**** RECORDED DATA

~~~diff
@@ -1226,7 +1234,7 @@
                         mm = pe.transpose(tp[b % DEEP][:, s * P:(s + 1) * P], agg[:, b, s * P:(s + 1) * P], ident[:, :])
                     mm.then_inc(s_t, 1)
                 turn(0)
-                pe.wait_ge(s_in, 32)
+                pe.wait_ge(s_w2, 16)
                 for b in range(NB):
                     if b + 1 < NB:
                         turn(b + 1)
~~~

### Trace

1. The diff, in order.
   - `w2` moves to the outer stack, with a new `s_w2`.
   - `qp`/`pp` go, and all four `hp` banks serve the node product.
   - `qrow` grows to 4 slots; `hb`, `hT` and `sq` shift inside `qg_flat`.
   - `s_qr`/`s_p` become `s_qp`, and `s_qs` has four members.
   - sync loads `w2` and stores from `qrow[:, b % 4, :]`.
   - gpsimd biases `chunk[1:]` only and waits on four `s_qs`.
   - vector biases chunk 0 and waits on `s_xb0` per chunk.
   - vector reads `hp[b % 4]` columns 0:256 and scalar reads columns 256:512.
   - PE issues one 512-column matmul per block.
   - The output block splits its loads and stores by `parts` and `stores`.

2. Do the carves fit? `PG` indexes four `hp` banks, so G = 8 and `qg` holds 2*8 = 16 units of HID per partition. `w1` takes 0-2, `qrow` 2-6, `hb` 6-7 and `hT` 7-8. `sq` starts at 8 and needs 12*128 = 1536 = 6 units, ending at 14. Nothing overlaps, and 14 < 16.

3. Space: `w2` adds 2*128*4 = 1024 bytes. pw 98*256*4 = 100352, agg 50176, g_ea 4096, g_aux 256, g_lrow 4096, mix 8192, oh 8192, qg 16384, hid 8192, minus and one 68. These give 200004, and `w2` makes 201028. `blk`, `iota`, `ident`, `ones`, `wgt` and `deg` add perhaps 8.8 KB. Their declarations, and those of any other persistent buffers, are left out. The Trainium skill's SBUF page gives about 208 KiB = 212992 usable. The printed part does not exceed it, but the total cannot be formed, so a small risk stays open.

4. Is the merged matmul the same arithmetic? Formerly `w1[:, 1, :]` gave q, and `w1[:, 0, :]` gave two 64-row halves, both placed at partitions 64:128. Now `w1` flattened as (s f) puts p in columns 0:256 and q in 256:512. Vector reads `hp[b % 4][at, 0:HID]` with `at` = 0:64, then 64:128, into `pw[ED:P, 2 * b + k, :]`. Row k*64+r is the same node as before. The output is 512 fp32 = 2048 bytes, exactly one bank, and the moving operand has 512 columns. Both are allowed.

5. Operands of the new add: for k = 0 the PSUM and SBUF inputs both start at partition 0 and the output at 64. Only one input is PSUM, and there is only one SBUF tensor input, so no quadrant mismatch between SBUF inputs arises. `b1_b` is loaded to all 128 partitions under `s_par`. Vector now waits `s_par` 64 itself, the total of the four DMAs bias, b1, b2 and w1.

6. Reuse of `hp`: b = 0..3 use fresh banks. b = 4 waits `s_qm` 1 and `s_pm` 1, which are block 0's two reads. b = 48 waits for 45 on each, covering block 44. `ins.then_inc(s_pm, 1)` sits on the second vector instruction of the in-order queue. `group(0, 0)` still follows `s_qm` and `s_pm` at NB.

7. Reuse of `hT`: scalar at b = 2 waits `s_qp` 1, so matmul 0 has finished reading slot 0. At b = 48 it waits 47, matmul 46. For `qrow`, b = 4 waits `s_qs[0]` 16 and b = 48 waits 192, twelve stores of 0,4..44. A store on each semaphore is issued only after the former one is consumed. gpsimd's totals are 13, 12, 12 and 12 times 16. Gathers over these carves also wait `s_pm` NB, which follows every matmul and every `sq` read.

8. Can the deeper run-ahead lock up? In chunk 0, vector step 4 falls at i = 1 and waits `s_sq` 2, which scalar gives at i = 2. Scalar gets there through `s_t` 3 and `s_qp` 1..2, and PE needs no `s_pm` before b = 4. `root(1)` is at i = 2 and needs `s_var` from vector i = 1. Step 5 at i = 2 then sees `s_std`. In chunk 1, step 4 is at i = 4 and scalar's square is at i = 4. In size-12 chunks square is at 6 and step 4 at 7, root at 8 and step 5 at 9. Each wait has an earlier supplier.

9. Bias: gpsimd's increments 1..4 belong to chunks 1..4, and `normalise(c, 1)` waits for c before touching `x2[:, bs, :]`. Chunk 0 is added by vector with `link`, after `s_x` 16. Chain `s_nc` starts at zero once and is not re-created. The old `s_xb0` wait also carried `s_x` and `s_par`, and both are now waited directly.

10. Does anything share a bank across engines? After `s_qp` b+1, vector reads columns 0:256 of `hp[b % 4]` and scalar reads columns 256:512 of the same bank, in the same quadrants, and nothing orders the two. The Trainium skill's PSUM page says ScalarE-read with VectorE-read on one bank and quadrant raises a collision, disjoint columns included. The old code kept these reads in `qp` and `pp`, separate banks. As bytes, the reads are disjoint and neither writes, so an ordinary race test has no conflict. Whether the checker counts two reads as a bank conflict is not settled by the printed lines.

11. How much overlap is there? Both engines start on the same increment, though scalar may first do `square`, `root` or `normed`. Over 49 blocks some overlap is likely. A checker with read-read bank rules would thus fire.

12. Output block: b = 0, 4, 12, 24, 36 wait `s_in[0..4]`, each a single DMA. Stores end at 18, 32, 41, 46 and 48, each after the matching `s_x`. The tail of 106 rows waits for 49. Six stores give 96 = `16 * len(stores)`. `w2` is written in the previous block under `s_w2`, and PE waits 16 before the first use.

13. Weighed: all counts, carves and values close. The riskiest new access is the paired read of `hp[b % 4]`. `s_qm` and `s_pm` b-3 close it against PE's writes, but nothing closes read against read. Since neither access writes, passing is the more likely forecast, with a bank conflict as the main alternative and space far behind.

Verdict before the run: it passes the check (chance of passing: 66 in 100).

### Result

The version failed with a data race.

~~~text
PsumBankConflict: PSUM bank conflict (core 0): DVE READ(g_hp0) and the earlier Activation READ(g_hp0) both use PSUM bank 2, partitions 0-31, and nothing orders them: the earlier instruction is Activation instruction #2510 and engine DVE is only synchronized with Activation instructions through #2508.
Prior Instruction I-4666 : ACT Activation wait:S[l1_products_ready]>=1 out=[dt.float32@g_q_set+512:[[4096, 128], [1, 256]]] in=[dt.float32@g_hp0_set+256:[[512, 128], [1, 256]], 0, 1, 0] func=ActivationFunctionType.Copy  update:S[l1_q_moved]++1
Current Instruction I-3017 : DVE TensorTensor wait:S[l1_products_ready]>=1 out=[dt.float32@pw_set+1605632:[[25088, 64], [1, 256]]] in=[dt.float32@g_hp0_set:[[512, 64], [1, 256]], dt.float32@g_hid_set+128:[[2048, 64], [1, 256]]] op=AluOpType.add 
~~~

********

## TASK TO COMPLETE
When you reach the line holding "- The output" in the records above, begin reproducing exactly, stop after the line holding "risk stays open.", and output nothing else.

## TASK RESPONSE
   - The output block splits its loads and stores by `parts` and `stores`.

2. Do the carves fit? `PG` indexes four `hp` banks, so G = 8 and `qg` holds 2*8 = 16 units of HID per partition. `w1` takes 0-2, `qrow` 2-6, `hb` 6-7 and `hT` 7-8. `sq` starts at 8 and needs 12*128 = 1536 = 6 units, ending at 14. Nothing overlaps, and 14 < 16.

3. Space: `w2` adds 2*128*4 = 1024 bytes. pw 98*256*4 = 100352, agg 50176, g_ea 4096, g_aux 256, g_lrow 4096, mix 8192, oh 8192, qg 16384, hid 8192, minus and one 68. These give 200004, and `w2` makes 201028. `blk`, `iota`, `ident`, `ones`, `wgt` and `deg` add perhaps 8.8 KB. Their declarations, and those of any other persistent buffers, are left out. The Trainium skill's SBUF page gives about 208 KiB = 212992 usable. The printed part does not exceed it, but the total cannot be formed, so a small risk stays open.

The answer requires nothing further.